Chronic pain afflicts over 20% of the adult population. Sadly, most MDs have essentially no education in treating pain, beyond offering a few toxic medications. Then they tend to steer people with pain away from those health practitioners who are trained. This puts the acupuncture community on the front lines for addressing this epidemic.
Continuing Care After Reaching Service Limit
Q: I have a patient who has a limitation of acupuncture services for 20 visits per year but has 45 visits for physical therapy. Is it possible to access and get paid for doing "physical therapy," which for my state is under my scope of practice as an acupuncturist, when the acupuncture benefit is exhausted?

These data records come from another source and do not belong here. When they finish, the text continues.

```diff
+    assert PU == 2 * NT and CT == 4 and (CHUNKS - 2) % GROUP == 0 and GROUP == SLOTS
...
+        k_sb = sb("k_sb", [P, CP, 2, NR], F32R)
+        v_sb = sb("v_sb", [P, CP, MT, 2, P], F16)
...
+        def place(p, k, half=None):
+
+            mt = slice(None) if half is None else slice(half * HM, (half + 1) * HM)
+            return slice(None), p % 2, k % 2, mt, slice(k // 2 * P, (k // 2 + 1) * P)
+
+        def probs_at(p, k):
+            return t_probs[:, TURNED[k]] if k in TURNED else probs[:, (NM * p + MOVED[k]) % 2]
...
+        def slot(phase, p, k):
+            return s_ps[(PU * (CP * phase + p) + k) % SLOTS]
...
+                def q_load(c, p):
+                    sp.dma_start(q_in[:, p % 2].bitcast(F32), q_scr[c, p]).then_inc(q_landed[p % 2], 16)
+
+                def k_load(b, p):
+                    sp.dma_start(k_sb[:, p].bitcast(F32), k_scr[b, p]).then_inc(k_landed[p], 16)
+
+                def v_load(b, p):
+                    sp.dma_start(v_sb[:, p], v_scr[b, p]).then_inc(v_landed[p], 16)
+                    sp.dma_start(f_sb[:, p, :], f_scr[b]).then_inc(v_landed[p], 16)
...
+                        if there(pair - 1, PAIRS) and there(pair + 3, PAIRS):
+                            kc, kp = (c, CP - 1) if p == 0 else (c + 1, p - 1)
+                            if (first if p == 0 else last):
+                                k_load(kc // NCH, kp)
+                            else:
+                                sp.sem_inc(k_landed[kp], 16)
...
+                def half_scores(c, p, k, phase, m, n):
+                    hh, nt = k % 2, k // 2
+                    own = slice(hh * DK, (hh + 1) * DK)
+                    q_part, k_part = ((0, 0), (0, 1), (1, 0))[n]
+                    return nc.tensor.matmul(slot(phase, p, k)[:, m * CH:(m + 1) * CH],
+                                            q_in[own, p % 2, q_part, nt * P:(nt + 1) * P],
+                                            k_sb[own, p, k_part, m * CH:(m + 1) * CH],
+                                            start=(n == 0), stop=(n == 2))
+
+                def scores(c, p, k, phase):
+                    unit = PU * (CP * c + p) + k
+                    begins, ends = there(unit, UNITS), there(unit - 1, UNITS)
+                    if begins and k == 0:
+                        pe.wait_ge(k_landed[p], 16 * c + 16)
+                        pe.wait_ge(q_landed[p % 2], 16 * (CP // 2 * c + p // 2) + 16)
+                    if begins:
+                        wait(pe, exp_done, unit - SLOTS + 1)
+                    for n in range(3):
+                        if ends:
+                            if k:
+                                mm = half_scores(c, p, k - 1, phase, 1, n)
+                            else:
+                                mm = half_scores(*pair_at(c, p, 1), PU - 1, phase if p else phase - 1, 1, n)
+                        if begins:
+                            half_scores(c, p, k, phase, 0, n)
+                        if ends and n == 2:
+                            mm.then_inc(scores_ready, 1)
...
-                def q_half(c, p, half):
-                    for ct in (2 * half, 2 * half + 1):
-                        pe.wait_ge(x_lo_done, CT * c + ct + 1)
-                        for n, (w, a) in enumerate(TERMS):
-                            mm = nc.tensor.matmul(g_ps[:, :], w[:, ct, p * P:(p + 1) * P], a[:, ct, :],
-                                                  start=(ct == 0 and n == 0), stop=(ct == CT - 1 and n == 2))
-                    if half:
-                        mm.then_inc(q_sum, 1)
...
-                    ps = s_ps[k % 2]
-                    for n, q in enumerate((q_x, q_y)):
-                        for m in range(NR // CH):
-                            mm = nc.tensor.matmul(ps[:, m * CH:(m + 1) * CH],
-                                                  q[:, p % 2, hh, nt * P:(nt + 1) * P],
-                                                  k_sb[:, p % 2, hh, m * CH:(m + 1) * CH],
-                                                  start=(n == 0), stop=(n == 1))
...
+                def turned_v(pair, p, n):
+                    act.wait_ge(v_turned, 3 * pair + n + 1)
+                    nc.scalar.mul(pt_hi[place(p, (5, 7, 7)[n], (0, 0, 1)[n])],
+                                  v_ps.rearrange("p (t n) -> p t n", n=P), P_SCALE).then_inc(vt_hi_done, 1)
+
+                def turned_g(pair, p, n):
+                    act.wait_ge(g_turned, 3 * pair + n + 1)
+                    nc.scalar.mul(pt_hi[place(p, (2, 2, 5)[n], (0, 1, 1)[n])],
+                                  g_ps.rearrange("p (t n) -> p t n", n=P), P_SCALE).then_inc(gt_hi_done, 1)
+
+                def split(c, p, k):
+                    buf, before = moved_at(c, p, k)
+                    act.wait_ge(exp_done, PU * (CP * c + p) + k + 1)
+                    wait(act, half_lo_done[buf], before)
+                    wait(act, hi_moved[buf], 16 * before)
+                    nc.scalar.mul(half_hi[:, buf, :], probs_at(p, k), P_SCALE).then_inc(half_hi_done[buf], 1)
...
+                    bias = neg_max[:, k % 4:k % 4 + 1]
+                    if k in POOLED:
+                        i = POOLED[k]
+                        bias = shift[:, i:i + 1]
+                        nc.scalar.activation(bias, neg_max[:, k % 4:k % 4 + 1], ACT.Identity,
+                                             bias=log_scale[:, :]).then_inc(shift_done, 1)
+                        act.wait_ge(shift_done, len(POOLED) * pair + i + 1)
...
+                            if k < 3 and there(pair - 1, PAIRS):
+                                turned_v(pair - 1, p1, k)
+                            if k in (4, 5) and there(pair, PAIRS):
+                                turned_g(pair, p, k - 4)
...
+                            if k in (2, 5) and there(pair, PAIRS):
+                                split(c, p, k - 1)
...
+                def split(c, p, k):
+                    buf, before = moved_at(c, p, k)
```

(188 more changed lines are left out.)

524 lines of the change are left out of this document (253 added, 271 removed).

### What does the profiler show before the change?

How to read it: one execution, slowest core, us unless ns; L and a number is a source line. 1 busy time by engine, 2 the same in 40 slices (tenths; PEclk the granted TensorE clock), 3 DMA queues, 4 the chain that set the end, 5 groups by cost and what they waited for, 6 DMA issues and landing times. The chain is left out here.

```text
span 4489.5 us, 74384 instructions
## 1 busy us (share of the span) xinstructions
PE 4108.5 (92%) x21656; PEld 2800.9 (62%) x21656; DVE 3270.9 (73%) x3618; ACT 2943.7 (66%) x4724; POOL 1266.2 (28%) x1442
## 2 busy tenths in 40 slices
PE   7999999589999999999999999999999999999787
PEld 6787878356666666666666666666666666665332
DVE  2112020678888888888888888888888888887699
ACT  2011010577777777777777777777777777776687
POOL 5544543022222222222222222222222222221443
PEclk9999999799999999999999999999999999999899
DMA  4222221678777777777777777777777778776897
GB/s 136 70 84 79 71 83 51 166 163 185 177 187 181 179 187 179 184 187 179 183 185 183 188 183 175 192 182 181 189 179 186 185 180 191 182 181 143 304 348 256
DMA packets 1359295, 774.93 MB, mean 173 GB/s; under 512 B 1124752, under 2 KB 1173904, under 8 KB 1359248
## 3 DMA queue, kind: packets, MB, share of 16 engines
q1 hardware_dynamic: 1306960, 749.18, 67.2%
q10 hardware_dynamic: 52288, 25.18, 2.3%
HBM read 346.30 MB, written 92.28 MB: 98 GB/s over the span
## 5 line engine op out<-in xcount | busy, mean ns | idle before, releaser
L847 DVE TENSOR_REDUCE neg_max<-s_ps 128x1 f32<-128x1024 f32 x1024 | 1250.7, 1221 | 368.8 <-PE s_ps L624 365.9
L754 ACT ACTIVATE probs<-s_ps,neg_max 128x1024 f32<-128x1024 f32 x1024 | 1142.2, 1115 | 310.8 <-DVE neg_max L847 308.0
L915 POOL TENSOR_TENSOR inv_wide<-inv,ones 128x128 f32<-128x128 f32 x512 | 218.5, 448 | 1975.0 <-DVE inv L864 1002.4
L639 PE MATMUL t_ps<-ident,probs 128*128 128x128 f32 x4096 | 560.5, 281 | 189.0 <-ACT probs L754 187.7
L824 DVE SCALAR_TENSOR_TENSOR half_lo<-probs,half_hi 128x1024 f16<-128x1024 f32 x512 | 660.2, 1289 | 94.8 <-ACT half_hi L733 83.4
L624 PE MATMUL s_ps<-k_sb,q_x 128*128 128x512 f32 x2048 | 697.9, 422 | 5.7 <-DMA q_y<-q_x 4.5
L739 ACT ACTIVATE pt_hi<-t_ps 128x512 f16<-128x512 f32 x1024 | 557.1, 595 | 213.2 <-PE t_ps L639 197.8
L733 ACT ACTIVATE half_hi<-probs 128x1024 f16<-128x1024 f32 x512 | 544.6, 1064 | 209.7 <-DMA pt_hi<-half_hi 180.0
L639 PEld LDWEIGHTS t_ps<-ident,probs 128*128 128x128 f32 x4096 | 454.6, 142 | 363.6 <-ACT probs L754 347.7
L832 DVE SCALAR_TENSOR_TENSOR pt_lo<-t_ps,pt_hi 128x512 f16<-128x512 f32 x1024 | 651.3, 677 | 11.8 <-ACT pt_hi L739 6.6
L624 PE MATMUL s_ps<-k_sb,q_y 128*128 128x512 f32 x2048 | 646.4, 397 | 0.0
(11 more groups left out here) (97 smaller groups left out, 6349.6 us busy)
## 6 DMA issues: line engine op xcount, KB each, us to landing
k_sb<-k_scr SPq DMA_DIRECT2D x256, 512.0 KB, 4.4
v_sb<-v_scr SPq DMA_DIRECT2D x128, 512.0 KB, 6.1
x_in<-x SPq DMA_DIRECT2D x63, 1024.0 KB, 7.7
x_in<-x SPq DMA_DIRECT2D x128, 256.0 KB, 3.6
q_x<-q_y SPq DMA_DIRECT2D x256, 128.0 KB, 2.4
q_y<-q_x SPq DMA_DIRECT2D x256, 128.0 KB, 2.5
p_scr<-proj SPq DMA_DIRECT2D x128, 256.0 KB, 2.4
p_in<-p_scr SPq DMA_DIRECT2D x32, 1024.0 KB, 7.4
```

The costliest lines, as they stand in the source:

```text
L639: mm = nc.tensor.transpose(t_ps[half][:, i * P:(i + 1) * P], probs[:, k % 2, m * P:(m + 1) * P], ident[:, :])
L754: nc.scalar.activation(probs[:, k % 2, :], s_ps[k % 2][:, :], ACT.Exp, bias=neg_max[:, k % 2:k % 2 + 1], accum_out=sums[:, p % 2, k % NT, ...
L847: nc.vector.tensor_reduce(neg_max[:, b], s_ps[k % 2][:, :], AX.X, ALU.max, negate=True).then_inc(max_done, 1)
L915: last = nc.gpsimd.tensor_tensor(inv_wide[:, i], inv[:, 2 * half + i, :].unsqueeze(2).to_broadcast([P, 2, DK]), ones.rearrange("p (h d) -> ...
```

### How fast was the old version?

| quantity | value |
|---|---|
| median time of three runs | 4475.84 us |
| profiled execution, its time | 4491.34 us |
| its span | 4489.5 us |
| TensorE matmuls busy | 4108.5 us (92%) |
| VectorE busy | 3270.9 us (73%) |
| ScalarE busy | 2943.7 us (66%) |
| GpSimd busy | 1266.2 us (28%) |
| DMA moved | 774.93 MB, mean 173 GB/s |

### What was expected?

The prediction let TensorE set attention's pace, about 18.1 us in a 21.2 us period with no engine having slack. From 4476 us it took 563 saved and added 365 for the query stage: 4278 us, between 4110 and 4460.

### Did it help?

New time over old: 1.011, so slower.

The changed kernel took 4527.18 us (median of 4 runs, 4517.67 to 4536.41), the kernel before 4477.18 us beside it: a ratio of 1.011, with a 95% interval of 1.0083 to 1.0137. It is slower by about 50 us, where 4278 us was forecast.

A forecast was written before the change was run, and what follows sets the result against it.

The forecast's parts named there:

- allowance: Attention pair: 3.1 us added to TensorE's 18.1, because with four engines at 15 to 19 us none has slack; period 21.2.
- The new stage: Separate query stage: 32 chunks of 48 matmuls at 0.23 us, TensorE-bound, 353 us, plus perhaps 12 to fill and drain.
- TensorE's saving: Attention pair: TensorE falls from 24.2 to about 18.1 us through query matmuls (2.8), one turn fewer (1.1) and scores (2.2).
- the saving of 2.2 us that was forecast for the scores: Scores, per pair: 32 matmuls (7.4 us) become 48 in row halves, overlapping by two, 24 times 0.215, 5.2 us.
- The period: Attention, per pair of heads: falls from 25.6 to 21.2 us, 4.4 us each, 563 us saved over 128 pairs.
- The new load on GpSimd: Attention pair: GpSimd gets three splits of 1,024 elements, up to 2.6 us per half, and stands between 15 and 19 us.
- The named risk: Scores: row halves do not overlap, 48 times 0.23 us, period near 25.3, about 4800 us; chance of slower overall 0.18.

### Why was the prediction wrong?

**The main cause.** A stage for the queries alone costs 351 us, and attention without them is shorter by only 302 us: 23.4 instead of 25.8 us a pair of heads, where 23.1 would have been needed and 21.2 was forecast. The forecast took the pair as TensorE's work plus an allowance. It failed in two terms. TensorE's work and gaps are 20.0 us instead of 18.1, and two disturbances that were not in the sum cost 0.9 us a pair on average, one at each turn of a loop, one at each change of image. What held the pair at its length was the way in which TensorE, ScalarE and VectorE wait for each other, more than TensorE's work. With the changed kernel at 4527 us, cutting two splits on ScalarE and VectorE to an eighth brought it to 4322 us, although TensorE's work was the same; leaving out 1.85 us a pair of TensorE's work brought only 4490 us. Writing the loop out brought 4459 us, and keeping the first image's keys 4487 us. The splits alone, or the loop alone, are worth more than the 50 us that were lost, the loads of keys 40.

A: It has become increasingly common for insurance carriers to place a limit on services, whether it is the number of visits or a money cap. These allowances may vary from one type of a provider to another and be based on specialty or license. This practice should change once the Harkin amendment on equality is enacted in 2014 under the new health care reform regulations, wherein a practitioner working within their scope cannot be discriminated against.
A common example of limits of care is as you stated. The acupuncture limits of the policy are for 20 visits but there are 45 visits of physical therapy. In the past, it was common that a plan of this type would continue to pay the acupuncture provider for physical medicine and rehabilitation services, such as massage and heat, when the acupuncture benefit was exhausted. Although acupuncture needling was no longer payable, the physical medicine and rehabilitation services would be paid separately. Acupuncture, though provided, would be the responsibility of the patient since there was no further insurance benefit for the specific acupuncture services.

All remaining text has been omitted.